ZooKeeper Cluster (Multi-Server) Setup

ZooKeeper is a Distributed Coordination Service for Distributed Applications.  ZooKeeper allows distributed processes to coordinate with each other through a shared hierarchal namespace which is organized similarly to a standard file system.  The name space consists of data registers – called znodes, in ZooKeeper parlance – and these are similar to files and directories, unlike a typical file system.  ZooKeeper runs in Java and has bindings for both Java and C.


ZooKeeper Cluster – Terminology

ZooKeeper Service is replicated over a sets of hosts called an ensemble.  A replicated group of servers in the same application is called a quorum.  All servers in the quorum have copies of the same configuration file.  QuorumPeers will form a ZooKeeper ensemble.  Zookeeper requires a majority, it’s recommended to use an odd number of machines/servers.
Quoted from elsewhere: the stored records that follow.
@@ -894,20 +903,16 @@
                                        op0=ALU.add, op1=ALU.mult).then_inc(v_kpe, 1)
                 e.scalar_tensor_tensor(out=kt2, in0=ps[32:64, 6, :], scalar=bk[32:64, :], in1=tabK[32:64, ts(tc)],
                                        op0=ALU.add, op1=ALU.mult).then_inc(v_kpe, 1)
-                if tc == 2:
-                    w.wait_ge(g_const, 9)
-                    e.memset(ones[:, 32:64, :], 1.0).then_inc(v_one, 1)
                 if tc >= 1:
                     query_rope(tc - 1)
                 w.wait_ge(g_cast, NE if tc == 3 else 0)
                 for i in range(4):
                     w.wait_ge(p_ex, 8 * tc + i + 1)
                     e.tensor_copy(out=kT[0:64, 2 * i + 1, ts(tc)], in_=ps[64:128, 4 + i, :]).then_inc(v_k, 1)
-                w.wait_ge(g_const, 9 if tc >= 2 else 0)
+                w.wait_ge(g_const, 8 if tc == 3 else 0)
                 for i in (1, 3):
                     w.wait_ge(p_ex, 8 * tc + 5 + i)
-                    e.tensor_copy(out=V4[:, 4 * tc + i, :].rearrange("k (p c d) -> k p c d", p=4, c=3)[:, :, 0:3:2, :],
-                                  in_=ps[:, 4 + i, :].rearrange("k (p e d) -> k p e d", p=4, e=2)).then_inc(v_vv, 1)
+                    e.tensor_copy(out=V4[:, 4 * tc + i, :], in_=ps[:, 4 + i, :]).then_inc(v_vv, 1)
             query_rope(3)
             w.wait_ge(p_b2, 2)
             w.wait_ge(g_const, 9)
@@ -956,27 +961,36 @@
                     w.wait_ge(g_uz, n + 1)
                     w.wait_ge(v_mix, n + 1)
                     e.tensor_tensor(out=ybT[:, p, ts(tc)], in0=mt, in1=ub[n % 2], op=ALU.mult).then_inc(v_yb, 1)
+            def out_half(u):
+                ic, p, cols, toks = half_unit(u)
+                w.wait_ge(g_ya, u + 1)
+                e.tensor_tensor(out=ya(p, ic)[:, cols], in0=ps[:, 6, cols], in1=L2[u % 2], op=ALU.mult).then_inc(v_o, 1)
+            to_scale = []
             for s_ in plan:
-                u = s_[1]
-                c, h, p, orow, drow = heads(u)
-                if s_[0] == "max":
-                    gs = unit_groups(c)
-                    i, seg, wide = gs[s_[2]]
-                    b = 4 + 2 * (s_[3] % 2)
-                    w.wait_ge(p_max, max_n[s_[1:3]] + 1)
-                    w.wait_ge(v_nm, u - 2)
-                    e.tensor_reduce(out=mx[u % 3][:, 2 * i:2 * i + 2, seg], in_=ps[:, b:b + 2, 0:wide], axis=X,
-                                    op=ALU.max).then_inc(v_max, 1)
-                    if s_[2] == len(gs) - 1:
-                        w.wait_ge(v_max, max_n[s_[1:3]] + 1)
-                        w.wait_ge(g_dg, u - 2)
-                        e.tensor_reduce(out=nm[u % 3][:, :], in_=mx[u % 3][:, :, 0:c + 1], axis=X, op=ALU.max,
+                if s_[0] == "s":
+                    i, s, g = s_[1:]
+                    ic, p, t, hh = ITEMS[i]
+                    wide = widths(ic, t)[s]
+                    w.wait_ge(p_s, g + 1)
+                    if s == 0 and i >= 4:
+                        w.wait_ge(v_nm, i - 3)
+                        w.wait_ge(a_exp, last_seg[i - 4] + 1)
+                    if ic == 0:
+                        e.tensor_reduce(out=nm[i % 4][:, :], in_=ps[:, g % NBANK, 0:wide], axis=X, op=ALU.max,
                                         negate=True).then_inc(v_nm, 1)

For example: Five machines ZooKeeper can handle the failure of two machines.


Designing ZooKeeper Deployment

Designing, yes – few things we have to be clear enough before we begin the deployment of ZooKeeper, let’s have answers for following questions-

  • Identify # of ZooKeeper Server planned to deploy odd numbers are best?
  • Identify # of Physical machine Box will be participating in deployment?
  • Prepare ZooKeeper port #’s for deployment
    • Client port #
    • Quorum port #
    • Leader election port #
  • Where to put Data directory dataDir for ZooKeeper Server?
  • Where to put Data Log directory dataLogDir for ZooKeeper Server?
  • Memory allocation for ZooKeeper?

Deployment Diagram of this Article:

Zookeeper Cluster (Multi-Server) - Deployment Diagram

Of course, let’s have answers for this article, shall we:

Q1: Identify # of ZooKeeper Server planned to deploy (odd numbers are best)?
Answer: Planing to deploy 5 ZooKeeper servers
Q2: Identify # of Physical machine (Box) will be participating in deployment?
Answer: This uses the one physical box for ZooKeeper deployment
Q3: Prepare ZooKeeper port #'s for deployment?

Answer: As I said above for this article 5 ZooKeeper servers on one Box, so I have to choose unique port #’s for each.  Ensure selected port #’s are open in your Box, ZooKeeper uses TCP to communicate each other.

Note: Plan out appropriately on port #’s, otherwise ZooKeeper may not communicate each other.  It may delay a deployment success!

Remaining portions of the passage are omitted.